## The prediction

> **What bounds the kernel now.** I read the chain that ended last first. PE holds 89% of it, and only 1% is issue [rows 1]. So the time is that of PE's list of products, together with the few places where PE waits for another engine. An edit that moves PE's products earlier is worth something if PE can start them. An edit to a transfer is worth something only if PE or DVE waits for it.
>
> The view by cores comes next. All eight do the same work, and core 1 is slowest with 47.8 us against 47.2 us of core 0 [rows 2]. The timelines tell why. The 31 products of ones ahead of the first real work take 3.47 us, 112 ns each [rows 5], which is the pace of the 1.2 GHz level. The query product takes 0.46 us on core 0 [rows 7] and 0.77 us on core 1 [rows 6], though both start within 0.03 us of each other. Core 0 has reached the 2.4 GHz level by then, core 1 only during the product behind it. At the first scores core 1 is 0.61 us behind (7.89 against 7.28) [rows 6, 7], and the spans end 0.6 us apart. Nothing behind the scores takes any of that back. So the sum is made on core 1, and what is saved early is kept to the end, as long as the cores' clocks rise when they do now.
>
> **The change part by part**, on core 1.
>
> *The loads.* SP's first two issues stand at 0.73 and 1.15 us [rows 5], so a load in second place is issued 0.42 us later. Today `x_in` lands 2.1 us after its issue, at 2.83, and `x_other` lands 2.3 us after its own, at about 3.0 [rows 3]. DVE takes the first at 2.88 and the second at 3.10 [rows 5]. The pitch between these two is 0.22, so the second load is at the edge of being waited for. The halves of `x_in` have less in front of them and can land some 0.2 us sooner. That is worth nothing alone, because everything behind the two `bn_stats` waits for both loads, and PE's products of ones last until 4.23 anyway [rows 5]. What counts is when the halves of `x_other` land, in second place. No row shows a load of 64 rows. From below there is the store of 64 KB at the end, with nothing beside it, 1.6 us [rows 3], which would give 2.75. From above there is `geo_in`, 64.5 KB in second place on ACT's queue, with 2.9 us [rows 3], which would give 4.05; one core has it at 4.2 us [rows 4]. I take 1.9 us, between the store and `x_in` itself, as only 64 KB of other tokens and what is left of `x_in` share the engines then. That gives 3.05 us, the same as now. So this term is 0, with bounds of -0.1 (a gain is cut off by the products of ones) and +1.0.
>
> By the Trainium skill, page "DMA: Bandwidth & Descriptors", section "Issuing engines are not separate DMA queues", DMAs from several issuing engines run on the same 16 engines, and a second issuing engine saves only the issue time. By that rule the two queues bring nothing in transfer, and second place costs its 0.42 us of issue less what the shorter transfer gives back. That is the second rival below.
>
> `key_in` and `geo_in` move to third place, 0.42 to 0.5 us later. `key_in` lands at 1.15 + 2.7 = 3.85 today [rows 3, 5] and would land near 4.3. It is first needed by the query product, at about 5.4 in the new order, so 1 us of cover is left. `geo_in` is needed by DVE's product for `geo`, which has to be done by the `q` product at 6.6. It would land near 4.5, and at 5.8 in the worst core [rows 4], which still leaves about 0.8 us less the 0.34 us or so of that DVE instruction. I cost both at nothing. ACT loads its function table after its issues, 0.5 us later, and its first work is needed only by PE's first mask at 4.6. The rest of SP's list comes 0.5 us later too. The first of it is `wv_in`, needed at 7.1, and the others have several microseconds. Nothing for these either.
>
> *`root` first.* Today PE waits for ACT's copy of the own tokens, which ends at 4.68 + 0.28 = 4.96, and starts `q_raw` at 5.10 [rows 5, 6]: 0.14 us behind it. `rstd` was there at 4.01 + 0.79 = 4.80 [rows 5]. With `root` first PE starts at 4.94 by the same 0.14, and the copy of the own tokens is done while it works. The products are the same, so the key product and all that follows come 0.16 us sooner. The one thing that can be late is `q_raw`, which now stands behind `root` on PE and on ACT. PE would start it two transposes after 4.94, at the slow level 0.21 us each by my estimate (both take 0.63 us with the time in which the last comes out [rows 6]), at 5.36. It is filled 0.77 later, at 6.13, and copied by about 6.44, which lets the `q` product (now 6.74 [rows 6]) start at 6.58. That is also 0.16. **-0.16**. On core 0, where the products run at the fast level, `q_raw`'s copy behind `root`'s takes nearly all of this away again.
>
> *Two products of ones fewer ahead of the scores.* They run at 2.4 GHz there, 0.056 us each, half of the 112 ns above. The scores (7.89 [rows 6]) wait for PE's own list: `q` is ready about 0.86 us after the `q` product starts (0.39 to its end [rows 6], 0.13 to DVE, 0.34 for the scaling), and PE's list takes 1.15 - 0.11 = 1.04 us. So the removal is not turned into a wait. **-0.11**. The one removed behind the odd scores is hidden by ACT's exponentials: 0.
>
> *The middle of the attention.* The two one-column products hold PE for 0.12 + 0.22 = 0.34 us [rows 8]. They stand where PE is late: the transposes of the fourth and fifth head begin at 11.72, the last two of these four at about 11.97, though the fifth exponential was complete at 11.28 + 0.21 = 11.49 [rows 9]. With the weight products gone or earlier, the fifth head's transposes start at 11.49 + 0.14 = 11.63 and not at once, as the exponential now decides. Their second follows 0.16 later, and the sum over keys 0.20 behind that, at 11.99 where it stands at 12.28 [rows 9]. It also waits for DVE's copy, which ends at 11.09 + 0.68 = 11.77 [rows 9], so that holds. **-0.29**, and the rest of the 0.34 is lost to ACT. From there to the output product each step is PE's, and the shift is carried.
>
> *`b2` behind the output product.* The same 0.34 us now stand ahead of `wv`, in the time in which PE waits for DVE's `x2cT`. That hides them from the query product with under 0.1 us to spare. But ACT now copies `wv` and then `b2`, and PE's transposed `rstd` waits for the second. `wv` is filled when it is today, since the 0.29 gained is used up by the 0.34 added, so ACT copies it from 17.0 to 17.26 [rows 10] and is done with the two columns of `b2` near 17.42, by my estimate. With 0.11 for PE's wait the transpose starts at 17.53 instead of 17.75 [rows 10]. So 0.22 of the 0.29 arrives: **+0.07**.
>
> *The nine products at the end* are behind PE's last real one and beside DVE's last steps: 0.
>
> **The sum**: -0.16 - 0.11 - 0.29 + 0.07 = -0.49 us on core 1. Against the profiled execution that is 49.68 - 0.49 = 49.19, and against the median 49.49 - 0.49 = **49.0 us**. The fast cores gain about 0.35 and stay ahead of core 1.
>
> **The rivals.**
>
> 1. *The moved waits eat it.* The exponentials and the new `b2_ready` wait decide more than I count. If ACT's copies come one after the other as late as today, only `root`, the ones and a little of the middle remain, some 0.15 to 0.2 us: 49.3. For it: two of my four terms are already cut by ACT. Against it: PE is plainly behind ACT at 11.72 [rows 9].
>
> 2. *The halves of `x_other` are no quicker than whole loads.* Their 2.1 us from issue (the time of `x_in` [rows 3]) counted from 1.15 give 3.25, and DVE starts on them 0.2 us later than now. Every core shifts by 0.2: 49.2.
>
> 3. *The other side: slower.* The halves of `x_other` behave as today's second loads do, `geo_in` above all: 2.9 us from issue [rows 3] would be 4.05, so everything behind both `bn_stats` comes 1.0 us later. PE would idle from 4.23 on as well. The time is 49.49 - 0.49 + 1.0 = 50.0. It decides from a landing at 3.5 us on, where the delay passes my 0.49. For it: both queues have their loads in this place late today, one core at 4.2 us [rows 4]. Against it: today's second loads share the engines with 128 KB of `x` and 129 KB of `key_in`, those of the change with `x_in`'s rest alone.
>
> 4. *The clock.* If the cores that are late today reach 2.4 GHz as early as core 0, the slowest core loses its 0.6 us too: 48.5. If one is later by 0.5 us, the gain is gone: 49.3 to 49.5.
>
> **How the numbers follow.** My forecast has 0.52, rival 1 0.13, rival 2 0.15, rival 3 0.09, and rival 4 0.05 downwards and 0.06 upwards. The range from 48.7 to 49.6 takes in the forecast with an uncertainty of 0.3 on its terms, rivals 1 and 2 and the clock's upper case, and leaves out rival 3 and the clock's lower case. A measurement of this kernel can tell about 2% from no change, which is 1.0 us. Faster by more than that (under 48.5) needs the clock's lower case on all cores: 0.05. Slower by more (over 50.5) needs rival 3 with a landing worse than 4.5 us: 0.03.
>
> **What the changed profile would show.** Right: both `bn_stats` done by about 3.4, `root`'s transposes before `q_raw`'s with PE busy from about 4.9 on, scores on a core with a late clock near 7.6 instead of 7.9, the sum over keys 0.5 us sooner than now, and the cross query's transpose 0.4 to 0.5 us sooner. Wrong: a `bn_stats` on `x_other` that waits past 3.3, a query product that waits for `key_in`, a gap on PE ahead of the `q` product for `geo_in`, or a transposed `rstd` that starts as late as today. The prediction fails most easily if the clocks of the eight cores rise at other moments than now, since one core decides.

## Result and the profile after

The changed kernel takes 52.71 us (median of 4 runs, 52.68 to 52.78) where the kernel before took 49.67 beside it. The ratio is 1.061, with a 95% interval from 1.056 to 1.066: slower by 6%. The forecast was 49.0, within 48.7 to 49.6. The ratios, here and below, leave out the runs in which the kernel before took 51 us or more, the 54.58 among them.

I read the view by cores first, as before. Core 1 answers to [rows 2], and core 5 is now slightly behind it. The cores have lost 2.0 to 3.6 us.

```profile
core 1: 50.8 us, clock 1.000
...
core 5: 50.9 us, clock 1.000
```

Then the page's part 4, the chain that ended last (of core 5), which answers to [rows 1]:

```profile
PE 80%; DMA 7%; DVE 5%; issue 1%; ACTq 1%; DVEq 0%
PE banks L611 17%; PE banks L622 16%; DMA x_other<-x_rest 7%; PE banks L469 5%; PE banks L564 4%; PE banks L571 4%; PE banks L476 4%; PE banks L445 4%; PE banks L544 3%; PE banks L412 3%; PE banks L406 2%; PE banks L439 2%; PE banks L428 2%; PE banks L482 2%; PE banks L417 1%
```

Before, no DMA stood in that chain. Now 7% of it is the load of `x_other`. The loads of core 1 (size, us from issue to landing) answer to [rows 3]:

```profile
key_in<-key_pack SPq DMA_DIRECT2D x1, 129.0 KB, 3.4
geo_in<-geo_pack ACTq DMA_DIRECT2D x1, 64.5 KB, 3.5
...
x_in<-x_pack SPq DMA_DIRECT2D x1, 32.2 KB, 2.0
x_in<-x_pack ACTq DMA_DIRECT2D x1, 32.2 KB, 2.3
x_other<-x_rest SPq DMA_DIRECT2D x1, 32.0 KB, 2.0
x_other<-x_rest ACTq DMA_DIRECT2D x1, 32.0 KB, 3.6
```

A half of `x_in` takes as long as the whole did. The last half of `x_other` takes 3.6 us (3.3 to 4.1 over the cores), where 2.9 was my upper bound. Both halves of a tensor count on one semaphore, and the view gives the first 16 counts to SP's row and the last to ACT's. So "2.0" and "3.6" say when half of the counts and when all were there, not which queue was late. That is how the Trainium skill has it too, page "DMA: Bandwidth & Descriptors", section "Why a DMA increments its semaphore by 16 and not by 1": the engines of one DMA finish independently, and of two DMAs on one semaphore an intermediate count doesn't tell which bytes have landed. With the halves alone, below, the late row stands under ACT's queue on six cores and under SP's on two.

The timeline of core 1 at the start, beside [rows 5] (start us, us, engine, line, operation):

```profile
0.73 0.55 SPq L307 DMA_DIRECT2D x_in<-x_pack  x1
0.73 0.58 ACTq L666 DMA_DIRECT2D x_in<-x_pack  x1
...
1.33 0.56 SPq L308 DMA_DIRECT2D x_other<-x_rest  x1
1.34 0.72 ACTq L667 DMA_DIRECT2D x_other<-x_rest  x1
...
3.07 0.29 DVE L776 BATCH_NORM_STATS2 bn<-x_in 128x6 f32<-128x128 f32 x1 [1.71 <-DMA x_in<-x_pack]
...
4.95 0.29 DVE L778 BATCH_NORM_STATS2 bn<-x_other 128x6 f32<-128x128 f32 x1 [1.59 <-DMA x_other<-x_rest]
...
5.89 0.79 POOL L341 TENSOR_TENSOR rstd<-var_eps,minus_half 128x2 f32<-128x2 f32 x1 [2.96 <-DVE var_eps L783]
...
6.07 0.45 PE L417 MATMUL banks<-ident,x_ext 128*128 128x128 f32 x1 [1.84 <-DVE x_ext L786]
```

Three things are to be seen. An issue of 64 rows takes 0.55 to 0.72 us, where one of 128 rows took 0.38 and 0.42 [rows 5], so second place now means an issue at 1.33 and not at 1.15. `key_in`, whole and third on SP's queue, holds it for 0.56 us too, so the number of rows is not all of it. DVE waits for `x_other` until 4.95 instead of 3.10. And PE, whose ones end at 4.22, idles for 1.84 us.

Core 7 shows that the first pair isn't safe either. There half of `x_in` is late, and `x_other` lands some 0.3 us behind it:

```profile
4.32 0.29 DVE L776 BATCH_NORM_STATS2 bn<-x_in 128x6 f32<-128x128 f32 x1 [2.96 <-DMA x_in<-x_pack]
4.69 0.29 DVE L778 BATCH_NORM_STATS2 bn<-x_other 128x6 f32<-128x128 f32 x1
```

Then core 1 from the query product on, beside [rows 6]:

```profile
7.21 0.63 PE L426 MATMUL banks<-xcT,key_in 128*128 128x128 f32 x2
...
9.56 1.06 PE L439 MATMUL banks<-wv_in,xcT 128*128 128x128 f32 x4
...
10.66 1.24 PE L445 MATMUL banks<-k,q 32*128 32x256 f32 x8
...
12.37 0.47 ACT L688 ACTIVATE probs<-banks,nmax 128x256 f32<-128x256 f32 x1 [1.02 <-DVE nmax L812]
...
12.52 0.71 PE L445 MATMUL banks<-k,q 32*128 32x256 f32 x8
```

EXERCISE GOAL
Count every line in the data where the string "ended" occurs. Give nothing except the number.

PROBLEM SOLUTION
2